I don’t make new years resolutions . . . but instead choose one word that describes my vision of the upcoming year.
My word for 2012 is “NEW” - New beginnings, a new outlook and new goals.
Along with that I decided to try a new scrappy/paper crafting technique at least every other week (we’ll see how that goes?!) and post the how to details here on my blog.

Making your own ribbon out of coffee filters:
I saw this idea in a Creating Keepsakes magazine some time ago, actually six years ago. One of those things I always wanted to try and never got around to . . . you know how that goes . . . better late than never.

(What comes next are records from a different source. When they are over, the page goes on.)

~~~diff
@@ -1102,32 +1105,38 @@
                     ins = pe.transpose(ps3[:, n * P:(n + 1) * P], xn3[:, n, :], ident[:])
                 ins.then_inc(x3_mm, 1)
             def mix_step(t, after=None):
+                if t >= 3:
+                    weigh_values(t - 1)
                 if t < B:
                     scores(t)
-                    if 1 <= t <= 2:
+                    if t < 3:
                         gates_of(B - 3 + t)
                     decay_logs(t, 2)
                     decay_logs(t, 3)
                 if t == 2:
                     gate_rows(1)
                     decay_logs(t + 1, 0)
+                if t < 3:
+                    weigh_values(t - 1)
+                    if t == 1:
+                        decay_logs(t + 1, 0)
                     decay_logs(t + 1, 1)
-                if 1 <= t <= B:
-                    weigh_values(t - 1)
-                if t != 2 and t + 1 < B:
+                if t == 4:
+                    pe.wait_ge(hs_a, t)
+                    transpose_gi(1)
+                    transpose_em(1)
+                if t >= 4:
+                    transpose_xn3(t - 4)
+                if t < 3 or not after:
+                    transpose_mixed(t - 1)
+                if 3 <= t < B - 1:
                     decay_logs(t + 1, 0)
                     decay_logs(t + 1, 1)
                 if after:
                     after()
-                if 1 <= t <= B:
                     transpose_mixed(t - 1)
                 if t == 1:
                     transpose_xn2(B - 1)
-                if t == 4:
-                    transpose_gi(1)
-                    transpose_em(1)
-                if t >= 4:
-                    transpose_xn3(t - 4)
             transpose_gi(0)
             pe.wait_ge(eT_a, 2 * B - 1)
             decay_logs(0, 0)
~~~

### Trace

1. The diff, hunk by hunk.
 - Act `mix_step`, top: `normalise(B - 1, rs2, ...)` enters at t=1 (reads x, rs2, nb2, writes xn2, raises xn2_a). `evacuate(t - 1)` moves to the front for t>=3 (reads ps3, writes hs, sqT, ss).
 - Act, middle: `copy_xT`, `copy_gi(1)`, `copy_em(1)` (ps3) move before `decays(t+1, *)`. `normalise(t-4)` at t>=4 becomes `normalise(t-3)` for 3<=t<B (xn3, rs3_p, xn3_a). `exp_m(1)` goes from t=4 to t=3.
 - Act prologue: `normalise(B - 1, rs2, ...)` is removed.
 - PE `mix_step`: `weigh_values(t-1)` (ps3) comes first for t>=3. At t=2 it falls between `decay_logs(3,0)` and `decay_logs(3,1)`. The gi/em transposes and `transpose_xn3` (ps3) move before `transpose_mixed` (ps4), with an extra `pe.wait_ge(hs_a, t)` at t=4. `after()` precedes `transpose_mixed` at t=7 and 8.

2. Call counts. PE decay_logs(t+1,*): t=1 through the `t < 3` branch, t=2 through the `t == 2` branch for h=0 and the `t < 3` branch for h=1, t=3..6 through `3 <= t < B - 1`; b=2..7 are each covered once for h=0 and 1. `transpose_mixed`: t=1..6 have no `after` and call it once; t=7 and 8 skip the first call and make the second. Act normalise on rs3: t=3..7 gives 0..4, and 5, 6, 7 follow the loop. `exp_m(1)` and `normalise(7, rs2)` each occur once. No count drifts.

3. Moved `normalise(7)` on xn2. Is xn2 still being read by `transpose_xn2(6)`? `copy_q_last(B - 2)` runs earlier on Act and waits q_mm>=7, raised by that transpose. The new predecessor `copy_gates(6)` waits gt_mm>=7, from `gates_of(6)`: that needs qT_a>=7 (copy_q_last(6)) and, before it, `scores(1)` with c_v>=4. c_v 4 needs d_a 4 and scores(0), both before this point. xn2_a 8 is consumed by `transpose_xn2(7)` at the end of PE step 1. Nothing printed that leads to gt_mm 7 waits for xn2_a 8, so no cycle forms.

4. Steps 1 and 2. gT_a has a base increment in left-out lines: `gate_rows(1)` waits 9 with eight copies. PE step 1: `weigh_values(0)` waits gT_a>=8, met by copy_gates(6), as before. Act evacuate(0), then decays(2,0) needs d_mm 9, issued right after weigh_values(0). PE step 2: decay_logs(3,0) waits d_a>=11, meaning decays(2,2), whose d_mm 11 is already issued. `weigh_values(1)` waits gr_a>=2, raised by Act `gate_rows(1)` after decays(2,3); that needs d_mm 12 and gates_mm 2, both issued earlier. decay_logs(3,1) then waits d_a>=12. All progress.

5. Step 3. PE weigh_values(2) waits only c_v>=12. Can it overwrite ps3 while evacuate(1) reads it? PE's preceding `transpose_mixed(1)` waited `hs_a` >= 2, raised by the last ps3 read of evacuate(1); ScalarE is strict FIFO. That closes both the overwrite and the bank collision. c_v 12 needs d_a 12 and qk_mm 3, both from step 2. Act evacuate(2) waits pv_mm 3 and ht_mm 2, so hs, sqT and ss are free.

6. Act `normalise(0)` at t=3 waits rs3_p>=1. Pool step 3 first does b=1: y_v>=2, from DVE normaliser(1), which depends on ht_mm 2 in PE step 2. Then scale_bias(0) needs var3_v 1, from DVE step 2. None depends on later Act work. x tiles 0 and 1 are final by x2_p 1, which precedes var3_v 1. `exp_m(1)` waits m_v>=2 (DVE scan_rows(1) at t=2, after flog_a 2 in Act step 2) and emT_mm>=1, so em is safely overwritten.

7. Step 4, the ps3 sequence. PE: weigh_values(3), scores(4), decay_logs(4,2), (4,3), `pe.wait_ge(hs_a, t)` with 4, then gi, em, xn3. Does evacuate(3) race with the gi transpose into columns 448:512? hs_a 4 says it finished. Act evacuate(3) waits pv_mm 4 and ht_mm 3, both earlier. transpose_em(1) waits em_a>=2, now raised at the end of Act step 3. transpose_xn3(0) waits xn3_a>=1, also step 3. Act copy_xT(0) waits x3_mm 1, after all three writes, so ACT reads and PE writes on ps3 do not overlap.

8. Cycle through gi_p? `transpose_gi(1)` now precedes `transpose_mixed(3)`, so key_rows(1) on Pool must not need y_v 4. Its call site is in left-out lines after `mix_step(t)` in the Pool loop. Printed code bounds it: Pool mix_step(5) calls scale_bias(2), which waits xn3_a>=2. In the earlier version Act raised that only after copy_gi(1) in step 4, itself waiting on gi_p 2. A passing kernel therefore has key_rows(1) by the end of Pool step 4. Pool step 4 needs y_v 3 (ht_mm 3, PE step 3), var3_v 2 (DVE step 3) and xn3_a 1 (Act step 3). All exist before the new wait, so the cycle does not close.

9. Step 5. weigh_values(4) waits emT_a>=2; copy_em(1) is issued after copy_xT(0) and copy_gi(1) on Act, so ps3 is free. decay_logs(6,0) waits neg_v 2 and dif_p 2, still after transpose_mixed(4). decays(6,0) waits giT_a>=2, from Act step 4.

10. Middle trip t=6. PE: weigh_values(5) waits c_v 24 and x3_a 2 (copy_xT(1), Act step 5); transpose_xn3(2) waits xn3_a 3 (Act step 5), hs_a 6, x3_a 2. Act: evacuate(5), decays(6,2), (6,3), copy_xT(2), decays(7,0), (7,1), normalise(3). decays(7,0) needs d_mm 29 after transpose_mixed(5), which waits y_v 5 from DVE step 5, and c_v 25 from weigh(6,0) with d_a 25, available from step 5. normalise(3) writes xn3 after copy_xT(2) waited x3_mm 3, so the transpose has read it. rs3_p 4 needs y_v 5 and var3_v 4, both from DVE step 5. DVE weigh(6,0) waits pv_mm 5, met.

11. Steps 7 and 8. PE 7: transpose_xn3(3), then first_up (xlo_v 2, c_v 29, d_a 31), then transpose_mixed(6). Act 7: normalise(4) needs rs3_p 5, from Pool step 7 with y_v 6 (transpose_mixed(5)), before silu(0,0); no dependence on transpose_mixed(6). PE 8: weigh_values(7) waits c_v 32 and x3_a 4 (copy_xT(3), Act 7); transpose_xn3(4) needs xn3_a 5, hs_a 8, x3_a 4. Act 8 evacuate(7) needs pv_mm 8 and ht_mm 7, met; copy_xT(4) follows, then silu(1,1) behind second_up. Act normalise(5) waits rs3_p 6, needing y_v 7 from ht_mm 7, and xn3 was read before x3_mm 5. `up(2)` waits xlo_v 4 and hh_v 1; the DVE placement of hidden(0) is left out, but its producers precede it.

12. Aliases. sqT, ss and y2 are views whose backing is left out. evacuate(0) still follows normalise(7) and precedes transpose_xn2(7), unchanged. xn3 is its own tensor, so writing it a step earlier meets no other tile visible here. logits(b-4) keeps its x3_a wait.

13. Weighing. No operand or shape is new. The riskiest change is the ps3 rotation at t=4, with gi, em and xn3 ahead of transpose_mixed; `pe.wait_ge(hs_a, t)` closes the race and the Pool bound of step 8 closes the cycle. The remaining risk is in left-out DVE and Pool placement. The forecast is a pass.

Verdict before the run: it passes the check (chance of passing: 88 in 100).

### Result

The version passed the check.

I’ve put my own twist to it and used Glimmer Mist instead of watercolors and gathered it instead of hemming the edges.

1) Smooth the coffee filters out.

2) Spray the coffee filters with Glimmer Mist (or paint them with water colors) and let them dry.

3) Cut the filters into 1” or 2” strips

4) Sew the strips together end to end and trim excess filter and threads

5) Run a gathering thread the length of the sewn together coffee filters and gather the strip

This is a layout that I completed for my  “Use A New Technique Challenge" at MSW this month. I hope you will play along and be inspired to make your own ribbon or try a new technique that you have wanted to try.